Banksy’s latest work is for George Floyd

The framed portrait of a black silhouette and a candle whose flame burns the American flag. That’s how Bansky, the mysterious English artist considered one of the greatest exponents of street art, decided to show his solidarity with the Black Lives Matter movement, during an international protest day for the murder of African American George Floyd.

“It’s not their problem.”

The artist published the work yesterday by the same artist on his Instagram profile with a message:

At first, I thought I should just shut up and listen to black people about this issue. But why would I do that? It’s not their problem. It’s mine. People of colour have being failed by the system. Like a broken pipe flooding the apartment of the people living downstairs. This faulty system is making their life a misery, but it’s not their job to fix it. They can’t; no one will let them in the apartment upstairs. This is a white problem. And if white people don’t fil it, someone will have to come upstairs and kick the door in.

The work, the latest in chronological order after the one depicting an anti-Covid superhero nurse, is a clear stance in favor of the movement born against the abuses of the police against African Americans. This adds to the positions of the American cultural institutions, appeared on the boards of their social profiles these last days. The MoMA on June 2 darkened his Facebook page in mourning until the declaration of the president of Princeton University Christopher L. Eisgruber on the importance of addressing the awareness that “the long legacy of racism in this nation continues to damage and destroy the lives of black people“.

The Art world for George Floyd

In the wake of the global events that are moving to the cry of Black Lives Matter, even the art world is reacting to the last breath of George Floyd. The street art is now more than ever an essential, useful communication channel. It is actually dusting off its original function. That of being able to speak to citizens through the use of roads, walls, windows.

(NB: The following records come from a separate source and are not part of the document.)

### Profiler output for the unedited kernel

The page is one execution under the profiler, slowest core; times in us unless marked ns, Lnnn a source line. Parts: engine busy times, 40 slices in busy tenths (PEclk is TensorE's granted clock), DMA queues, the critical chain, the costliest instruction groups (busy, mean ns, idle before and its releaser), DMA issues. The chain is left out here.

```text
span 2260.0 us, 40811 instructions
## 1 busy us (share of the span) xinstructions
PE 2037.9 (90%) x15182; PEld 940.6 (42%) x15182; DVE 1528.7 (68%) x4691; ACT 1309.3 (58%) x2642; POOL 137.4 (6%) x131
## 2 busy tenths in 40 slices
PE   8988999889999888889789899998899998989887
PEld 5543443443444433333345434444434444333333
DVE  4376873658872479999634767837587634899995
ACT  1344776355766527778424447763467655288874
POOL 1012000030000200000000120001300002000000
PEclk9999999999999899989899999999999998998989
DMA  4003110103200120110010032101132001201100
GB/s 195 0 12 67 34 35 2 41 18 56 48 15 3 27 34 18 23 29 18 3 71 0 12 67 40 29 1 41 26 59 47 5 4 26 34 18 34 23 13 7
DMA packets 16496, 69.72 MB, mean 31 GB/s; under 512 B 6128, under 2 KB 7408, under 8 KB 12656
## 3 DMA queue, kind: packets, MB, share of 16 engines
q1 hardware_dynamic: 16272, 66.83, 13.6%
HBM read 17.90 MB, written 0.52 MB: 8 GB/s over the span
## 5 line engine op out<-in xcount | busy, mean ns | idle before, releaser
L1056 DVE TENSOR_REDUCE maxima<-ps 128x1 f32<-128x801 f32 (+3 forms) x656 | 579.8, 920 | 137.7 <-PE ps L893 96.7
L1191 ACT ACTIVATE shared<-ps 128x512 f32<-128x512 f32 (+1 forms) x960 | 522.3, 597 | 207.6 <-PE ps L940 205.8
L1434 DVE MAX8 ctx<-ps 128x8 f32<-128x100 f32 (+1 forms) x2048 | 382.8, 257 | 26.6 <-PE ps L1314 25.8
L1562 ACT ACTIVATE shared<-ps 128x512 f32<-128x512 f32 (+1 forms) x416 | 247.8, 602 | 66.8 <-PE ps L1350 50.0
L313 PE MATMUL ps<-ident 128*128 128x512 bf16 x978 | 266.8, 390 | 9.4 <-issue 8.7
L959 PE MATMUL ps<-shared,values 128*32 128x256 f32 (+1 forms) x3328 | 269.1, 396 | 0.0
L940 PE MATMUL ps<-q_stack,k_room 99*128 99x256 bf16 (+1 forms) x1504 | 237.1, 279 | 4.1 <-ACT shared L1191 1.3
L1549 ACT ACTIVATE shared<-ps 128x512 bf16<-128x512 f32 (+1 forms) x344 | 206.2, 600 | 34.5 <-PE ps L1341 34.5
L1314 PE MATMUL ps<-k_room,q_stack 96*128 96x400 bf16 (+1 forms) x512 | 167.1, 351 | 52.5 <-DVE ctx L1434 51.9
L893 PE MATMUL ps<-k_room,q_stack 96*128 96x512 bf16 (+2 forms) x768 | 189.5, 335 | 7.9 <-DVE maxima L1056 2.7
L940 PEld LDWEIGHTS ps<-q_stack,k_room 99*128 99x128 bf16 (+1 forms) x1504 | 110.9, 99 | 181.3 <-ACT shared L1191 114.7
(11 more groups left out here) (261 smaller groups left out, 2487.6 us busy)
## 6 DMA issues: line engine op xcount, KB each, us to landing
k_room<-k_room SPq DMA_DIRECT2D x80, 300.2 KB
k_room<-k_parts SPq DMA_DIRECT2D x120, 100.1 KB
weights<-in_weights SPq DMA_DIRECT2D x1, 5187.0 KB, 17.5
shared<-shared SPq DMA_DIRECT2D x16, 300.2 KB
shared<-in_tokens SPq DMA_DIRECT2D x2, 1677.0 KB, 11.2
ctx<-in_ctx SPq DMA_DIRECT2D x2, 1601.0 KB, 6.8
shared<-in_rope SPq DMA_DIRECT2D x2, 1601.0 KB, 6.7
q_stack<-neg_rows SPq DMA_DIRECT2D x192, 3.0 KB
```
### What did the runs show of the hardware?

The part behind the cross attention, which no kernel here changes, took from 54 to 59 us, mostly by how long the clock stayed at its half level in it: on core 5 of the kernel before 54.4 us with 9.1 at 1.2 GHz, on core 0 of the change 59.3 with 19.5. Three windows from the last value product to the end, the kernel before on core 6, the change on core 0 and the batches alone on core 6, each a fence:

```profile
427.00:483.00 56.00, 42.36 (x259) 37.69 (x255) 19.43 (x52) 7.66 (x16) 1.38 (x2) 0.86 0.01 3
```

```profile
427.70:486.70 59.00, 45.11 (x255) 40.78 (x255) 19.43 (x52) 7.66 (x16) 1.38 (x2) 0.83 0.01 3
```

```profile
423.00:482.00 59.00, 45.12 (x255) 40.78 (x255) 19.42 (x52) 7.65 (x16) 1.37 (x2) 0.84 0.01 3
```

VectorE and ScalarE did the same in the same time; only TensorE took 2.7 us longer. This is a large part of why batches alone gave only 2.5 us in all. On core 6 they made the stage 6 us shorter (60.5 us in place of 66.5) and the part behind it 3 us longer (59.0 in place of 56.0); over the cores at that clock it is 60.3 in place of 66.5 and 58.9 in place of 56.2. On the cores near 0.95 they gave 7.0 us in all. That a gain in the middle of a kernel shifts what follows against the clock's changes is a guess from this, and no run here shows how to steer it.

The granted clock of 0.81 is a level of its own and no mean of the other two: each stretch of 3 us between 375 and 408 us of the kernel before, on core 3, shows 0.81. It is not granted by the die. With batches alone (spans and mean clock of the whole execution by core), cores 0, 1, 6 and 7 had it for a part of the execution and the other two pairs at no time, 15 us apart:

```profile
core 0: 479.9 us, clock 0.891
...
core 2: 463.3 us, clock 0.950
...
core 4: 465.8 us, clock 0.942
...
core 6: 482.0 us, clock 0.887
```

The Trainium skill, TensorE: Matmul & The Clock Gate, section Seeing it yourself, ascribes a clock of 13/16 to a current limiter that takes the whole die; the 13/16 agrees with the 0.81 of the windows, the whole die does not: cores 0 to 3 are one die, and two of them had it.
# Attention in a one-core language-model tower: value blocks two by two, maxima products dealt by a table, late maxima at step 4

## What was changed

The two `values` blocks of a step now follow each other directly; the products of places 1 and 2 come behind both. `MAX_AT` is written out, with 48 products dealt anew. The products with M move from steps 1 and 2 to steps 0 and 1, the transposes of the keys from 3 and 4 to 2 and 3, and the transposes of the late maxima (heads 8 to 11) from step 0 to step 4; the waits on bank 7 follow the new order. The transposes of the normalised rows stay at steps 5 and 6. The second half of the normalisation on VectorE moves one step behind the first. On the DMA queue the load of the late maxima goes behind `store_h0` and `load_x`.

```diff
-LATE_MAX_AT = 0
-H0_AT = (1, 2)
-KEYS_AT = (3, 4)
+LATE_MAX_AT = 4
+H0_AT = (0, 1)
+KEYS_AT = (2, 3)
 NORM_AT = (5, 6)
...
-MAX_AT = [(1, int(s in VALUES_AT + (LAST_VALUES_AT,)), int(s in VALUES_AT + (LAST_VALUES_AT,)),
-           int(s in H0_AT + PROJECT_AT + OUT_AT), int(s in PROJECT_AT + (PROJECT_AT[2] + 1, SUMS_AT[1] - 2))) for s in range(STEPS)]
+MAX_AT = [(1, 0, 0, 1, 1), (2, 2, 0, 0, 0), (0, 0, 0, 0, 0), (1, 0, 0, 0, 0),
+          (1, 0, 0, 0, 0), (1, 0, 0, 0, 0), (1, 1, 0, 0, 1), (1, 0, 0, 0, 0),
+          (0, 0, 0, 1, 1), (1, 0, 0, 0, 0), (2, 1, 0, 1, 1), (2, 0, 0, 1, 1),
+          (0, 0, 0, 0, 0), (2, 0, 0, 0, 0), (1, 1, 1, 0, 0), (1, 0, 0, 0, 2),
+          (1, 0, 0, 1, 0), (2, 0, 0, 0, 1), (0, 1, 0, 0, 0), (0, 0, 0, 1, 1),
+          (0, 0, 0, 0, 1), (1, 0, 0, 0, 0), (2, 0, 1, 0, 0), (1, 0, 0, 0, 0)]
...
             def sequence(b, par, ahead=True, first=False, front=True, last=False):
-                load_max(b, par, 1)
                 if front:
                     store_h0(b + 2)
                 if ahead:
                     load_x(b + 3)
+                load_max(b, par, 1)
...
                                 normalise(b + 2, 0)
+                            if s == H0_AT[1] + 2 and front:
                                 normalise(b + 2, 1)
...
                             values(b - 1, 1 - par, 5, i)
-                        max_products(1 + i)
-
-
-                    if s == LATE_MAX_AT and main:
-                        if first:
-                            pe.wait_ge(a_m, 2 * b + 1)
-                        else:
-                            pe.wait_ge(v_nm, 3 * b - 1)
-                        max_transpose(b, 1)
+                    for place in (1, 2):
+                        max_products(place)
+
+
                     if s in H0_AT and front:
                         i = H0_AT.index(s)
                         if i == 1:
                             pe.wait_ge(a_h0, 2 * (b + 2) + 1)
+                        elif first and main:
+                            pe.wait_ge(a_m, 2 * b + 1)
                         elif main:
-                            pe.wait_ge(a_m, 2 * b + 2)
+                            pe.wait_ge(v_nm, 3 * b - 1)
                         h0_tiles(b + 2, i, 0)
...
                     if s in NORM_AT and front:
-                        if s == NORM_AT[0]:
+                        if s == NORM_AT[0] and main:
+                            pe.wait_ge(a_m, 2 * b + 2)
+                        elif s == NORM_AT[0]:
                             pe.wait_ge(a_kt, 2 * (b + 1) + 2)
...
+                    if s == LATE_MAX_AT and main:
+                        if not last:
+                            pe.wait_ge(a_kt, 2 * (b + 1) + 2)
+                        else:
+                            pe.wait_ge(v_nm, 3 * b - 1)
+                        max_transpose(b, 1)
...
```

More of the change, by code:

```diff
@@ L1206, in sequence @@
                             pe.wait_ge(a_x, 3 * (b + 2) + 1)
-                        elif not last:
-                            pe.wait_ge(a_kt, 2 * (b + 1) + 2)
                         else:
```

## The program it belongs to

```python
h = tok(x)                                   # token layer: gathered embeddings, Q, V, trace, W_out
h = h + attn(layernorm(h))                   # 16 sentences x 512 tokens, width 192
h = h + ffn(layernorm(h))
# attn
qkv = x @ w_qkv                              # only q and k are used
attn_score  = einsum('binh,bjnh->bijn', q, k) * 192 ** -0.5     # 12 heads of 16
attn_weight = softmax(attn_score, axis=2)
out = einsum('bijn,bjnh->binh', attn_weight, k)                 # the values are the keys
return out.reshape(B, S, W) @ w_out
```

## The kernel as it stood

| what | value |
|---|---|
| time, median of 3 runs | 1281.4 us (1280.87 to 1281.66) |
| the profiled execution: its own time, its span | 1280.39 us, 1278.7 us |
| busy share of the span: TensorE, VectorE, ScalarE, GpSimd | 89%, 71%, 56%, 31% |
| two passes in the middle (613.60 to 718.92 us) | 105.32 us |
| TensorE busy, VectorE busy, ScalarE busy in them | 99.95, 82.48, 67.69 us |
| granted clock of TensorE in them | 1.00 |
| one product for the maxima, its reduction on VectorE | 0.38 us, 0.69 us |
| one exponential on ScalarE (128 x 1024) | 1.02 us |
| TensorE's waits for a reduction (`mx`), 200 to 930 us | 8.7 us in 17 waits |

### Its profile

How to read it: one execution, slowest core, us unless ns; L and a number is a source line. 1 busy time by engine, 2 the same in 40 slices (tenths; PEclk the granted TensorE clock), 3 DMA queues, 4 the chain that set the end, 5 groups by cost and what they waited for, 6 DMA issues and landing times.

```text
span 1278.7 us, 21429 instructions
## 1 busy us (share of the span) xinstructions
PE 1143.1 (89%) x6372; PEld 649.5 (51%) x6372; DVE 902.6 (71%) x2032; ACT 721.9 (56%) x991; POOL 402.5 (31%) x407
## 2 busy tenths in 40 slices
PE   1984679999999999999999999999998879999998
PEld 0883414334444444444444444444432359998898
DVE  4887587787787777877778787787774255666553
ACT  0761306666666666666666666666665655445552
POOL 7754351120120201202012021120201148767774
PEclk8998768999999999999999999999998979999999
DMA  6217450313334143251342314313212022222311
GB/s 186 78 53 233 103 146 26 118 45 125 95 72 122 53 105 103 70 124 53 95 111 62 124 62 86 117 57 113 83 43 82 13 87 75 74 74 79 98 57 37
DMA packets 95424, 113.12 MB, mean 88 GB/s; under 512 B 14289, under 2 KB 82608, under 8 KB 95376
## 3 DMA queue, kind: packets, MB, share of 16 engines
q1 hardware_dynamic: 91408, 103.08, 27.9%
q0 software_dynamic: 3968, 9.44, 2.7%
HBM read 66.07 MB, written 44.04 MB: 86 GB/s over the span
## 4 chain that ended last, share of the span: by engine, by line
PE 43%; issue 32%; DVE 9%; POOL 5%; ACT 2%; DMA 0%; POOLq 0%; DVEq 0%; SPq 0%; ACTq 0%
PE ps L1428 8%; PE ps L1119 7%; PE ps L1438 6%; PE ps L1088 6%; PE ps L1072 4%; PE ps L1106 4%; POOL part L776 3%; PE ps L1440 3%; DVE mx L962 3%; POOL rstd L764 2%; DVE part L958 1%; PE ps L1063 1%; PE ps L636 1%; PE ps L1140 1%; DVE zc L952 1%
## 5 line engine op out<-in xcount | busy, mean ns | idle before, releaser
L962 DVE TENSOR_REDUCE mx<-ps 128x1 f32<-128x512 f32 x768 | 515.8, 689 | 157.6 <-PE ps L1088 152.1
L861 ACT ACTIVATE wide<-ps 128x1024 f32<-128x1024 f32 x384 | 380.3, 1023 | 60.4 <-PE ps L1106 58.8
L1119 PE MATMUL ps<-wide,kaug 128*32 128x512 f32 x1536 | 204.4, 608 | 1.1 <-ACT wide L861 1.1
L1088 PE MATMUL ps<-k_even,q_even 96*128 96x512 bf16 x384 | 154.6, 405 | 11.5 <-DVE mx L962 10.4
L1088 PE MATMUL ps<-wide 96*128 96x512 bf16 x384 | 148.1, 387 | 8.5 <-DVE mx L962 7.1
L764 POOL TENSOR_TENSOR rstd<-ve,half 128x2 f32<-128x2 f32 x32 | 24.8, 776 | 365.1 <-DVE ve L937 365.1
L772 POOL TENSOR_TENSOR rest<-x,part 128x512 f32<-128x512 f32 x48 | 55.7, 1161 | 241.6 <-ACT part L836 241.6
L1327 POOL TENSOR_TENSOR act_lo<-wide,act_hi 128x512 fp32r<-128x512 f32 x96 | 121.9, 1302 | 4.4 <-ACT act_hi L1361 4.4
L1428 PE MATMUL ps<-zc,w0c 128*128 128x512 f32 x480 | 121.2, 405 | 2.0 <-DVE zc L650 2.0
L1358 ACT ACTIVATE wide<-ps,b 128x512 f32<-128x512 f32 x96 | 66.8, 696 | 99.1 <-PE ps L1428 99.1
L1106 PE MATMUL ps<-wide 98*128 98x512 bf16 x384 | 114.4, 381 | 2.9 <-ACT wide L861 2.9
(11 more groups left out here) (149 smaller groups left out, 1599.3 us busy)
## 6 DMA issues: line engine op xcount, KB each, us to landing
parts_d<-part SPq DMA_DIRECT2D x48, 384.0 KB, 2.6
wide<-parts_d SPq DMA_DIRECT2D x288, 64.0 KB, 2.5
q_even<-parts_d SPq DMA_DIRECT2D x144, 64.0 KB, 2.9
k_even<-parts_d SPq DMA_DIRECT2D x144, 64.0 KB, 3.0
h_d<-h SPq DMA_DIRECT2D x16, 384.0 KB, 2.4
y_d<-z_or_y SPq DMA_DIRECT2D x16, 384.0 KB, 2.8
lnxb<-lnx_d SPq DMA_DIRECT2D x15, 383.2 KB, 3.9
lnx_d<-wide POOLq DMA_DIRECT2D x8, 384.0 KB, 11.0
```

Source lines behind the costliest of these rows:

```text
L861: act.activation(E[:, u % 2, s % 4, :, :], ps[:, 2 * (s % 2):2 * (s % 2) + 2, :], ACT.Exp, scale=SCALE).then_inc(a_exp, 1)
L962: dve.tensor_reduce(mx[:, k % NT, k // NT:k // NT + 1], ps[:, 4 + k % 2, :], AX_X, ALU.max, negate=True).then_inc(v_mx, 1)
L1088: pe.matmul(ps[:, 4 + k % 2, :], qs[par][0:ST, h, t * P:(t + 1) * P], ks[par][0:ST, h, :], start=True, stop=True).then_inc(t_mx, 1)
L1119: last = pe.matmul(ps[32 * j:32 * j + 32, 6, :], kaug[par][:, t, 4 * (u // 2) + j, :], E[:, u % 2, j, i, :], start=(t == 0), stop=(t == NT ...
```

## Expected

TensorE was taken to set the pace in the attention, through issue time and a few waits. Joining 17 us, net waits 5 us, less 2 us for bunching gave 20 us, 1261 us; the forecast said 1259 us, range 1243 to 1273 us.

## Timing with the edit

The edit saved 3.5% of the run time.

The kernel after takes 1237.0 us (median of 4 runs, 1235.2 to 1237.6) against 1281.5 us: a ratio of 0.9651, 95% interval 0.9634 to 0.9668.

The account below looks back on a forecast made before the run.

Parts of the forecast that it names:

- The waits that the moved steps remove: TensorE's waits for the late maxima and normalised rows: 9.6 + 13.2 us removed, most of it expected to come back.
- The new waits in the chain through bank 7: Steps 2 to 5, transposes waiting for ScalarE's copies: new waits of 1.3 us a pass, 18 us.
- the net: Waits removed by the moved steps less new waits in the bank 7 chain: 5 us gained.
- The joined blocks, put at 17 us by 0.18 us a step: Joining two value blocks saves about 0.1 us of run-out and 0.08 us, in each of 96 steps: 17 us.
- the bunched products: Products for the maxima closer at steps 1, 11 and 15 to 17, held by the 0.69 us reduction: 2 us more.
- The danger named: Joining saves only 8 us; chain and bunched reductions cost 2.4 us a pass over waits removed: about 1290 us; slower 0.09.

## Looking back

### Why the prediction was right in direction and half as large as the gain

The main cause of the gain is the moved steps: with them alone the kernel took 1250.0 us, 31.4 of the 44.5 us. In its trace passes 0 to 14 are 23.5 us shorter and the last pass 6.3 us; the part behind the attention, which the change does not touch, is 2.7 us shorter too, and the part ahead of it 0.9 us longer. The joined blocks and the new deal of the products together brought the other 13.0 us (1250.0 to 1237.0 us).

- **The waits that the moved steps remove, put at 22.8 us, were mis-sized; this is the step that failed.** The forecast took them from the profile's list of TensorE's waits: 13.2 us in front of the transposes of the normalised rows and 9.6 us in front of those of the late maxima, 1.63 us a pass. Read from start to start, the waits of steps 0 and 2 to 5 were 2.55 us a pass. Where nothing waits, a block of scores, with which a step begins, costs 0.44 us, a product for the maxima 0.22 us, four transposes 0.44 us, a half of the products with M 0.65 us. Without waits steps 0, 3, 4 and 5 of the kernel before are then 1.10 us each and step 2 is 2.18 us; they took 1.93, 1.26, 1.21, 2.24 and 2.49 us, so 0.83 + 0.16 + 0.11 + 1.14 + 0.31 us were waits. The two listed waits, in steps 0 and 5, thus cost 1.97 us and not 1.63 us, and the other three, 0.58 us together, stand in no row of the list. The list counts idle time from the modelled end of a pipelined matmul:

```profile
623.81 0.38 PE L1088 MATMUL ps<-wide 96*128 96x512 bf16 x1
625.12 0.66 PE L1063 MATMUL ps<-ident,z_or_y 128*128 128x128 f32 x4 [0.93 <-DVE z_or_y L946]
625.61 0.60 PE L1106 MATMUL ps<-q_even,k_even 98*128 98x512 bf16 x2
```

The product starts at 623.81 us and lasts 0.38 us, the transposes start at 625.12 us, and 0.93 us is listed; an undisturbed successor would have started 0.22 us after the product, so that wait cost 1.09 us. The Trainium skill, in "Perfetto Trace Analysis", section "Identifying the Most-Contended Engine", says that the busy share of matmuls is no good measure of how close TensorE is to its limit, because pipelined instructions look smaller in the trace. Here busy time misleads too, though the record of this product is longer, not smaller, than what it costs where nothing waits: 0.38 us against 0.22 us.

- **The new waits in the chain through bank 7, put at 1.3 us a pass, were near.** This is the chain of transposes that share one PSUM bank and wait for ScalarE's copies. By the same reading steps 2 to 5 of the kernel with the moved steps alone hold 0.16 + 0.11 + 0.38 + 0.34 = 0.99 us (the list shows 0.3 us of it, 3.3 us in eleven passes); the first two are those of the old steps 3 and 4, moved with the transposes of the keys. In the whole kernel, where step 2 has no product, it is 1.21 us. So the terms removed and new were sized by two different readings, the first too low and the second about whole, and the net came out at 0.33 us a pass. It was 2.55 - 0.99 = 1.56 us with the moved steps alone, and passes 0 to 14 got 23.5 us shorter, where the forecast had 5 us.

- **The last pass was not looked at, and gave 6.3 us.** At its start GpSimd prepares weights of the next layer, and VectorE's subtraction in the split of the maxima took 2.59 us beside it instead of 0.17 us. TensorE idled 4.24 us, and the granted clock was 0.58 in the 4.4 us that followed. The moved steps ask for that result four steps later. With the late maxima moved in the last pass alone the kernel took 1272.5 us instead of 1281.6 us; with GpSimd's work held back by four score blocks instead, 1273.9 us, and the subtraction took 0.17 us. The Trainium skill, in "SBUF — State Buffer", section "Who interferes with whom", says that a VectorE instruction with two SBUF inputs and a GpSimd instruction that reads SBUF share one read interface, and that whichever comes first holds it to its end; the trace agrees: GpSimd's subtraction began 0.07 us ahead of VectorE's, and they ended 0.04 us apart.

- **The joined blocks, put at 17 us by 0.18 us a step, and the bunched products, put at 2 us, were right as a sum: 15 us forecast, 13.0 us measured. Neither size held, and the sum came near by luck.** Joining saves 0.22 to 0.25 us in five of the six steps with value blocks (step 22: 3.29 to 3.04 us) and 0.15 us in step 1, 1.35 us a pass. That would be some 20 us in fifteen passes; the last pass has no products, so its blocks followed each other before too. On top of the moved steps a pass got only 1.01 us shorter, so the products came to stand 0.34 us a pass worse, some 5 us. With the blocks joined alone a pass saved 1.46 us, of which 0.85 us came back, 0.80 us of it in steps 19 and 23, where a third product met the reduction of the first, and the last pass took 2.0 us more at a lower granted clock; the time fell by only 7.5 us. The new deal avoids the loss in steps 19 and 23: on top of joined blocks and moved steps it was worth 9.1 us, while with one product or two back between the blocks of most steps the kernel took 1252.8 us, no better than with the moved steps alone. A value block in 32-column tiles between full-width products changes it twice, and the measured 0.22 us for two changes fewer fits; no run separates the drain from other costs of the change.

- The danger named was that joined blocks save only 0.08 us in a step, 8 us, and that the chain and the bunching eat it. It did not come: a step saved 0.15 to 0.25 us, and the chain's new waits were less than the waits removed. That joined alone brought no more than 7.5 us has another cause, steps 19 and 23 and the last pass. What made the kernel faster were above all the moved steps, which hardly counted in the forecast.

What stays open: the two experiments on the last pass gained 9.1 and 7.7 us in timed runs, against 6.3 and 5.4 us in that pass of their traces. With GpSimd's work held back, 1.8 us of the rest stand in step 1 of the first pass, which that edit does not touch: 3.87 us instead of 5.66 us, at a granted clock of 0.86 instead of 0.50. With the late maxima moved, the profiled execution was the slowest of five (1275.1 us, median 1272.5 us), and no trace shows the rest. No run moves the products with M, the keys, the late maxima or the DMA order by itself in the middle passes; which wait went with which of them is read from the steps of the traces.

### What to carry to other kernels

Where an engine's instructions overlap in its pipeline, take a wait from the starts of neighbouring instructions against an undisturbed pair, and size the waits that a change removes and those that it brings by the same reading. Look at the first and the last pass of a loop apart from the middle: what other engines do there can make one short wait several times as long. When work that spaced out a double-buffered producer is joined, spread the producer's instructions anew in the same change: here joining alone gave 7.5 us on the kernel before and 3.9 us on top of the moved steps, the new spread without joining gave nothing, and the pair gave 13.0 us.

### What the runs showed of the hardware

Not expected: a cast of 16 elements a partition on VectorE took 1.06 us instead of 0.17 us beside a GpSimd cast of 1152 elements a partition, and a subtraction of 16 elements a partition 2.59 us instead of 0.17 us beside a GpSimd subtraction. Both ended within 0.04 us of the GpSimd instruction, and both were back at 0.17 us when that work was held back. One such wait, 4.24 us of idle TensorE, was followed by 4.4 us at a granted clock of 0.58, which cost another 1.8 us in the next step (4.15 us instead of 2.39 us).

From Germany to Syria, from Spain to the United States, from Belgium to Palestine. All over the world street art has paid homage to George Floyd, the forty-six-year-old man killed during a police detention last Monday, May 25 in Minneapolis.

The death of George Floyd in the hands of the police sparked a devastating wave of protest across the country. It also aroused the interest of urban artists around the world. The phrase #icantbreathe then became a hashtag and a cry of protest against police violence against African American citizens, which inexplicably continue to happen.